»»
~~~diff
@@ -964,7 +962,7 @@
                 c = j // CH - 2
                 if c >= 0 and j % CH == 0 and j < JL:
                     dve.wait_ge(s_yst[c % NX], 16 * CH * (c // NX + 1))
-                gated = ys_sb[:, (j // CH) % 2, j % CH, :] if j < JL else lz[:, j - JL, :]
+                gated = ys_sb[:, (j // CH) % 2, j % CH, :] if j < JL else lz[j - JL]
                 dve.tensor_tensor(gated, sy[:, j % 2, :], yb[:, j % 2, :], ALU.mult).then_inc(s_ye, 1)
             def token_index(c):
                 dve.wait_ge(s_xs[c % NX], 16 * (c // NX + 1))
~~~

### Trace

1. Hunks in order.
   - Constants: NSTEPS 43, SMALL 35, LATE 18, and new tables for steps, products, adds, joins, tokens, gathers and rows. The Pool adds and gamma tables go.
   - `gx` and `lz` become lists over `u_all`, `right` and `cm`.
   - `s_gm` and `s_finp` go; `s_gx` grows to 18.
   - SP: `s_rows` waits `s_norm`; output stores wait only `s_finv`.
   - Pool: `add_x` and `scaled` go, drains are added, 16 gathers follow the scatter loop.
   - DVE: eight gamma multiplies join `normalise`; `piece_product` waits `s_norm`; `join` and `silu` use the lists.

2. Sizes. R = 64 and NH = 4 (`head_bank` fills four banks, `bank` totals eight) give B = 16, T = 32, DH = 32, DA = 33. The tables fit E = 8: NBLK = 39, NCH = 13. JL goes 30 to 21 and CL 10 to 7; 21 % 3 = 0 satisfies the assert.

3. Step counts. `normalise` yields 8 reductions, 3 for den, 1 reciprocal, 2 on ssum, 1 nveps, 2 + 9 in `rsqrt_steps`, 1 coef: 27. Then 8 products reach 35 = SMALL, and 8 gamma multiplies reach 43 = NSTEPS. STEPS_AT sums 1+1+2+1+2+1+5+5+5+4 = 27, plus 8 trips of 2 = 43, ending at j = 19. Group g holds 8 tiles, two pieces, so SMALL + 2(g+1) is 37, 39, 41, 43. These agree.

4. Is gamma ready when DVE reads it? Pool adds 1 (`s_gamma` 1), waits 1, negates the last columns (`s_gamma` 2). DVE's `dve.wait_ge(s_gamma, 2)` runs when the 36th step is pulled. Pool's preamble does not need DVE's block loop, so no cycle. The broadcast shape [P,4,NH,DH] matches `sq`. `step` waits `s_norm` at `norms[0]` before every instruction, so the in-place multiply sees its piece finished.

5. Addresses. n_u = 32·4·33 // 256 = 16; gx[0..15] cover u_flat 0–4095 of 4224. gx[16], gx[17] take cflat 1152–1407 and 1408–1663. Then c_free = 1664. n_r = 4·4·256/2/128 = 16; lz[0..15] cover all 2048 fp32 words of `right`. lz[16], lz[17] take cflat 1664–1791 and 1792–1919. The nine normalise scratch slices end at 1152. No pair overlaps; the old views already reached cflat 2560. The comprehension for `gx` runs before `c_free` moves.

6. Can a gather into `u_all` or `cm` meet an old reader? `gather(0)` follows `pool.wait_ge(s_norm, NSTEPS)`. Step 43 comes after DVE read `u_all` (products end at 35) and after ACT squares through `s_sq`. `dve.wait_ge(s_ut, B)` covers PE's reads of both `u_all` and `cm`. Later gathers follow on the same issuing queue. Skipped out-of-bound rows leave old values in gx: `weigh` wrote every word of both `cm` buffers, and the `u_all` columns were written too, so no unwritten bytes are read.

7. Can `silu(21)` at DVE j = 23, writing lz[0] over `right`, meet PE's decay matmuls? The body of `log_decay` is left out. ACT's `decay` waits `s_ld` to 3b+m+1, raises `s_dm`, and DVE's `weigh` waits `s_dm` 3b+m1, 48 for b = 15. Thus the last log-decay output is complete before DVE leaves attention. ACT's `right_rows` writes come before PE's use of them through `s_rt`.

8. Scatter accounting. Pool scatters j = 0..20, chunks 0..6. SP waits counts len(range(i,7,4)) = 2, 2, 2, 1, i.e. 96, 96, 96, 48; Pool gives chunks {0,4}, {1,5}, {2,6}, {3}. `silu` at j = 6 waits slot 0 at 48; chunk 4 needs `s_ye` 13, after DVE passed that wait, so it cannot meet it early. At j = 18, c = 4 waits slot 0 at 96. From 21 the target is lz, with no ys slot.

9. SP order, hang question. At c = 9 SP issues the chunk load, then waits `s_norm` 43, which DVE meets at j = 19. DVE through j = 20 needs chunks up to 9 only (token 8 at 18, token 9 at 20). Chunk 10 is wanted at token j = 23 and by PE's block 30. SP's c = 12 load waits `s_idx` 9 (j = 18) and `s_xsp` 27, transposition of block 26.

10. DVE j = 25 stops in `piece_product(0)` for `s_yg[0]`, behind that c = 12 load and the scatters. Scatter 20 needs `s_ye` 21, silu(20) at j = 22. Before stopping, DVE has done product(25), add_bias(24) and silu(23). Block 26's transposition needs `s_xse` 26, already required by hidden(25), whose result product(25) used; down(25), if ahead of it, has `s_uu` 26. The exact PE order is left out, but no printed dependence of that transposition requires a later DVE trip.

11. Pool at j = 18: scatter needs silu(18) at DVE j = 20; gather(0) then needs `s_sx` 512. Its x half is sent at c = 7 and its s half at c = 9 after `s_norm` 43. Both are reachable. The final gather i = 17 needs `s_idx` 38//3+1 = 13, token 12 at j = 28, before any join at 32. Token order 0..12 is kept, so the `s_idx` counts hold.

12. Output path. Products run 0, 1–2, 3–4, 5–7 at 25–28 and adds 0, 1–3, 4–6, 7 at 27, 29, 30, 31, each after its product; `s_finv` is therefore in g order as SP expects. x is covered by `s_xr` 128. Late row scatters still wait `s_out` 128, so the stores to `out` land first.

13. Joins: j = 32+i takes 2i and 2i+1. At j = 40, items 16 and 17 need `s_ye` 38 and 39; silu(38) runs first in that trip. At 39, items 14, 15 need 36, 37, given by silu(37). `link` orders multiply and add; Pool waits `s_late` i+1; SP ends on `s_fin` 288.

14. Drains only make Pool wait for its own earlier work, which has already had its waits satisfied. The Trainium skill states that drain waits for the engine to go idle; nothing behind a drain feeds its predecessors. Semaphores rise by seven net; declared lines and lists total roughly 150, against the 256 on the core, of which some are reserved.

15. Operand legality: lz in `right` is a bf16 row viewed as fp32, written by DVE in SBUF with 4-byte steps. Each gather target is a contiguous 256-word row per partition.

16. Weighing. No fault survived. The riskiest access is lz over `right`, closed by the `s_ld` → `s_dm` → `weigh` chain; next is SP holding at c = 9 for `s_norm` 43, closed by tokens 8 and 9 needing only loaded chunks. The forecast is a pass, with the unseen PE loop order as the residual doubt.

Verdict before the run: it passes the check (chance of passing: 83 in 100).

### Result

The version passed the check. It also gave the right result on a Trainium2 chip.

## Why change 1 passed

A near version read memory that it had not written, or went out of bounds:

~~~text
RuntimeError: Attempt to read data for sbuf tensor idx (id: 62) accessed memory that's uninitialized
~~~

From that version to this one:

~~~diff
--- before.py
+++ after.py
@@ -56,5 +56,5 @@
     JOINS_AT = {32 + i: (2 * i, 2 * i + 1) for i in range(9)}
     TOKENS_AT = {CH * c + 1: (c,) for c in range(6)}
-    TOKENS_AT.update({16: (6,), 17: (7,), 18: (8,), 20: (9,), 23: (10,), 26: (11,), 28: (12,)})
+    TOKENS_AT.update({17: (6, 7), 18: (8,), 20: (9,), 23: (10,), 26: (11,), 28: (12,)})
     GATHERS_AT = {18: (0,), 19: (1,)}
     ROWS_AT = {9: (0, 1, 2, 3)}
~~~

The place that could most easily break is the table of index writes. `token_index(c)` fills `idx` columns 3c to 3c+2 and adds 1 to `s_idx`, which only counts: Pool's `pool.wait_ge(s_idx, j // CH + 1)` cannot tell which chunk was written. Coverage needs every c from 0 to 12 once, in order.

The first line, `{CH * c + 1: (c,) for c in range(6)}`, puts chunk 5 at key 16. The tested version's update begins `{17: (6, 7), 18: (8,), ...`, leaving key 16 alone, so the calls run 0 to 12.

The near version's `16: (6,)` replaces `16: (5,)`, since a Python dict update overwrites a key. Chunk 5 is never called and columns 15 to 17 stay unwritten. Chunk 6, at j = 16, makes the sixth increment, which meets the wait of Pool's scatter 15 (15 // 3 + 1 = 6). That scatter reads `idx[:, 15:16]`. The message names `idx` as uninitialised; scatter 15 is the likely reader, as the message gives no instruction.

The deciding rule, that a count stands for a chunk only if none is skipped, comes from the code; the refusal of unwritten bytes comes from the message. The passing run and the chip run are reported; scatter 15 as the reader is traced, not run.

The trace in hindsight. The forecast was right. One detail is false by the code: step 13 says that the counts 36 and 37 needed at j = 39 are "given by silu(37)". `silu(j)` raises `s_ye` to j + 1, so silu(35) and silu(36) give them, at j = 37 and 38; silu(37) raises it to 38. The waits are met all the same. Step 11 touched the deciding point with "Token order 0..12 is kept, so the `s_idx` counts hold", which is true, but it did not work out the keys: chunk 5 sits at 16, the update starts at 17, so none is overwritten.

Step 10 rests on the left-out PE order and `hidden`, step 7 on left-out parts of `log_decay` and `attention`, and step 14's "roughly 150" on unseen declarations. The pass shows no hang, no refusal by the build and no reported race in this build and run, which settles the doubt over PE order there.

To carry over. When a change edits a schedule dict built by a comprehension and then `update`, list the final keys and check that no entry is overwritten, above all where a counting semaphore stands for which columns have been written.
««
* **To do**
Only the lines above from the one with "3. Step counts." up to and including the one with "4. Is gamma" should be repeated, exactly as written.

* **Answer for this exercise**
3. Step counts. `normalise` yields 8 reductions, 3 for den, 1 reciprocal, 2 on ssum, 1 nveps, 2 + 9 in `rsqrt_steps`, 1 coef: 27. Then 8 products reach 35 = SMALL, and 8 gamma multiplies reach 43 = NSTEPS. STEPS_AT sums 1+1+2+1+2+1+5+5+5+4 = 27, plus 8 trips of 2 = 43, ending at j = 19. Group g holds 8 tiles, two pieces, so SMALL + 2(g+1) is 37, 39, 41, 43. These agree.

4. Is gamma ready when DVE reads it? Pool adds 1 (`s_gamma` 1), waits 1, negates the last columns (`s_gamma` 2). DVE's `dve.wait_ge(s_gamma, 2)` runs when the 36th step is pulled. Pool's preamble does not need DVE's block loop, so no cycle. The broadcast shape [P,4,NH,DH] matches `sq`. `step` waits `s_norm` at `norms[0]` before every instruction, so the in-place multiply sees its piece finished.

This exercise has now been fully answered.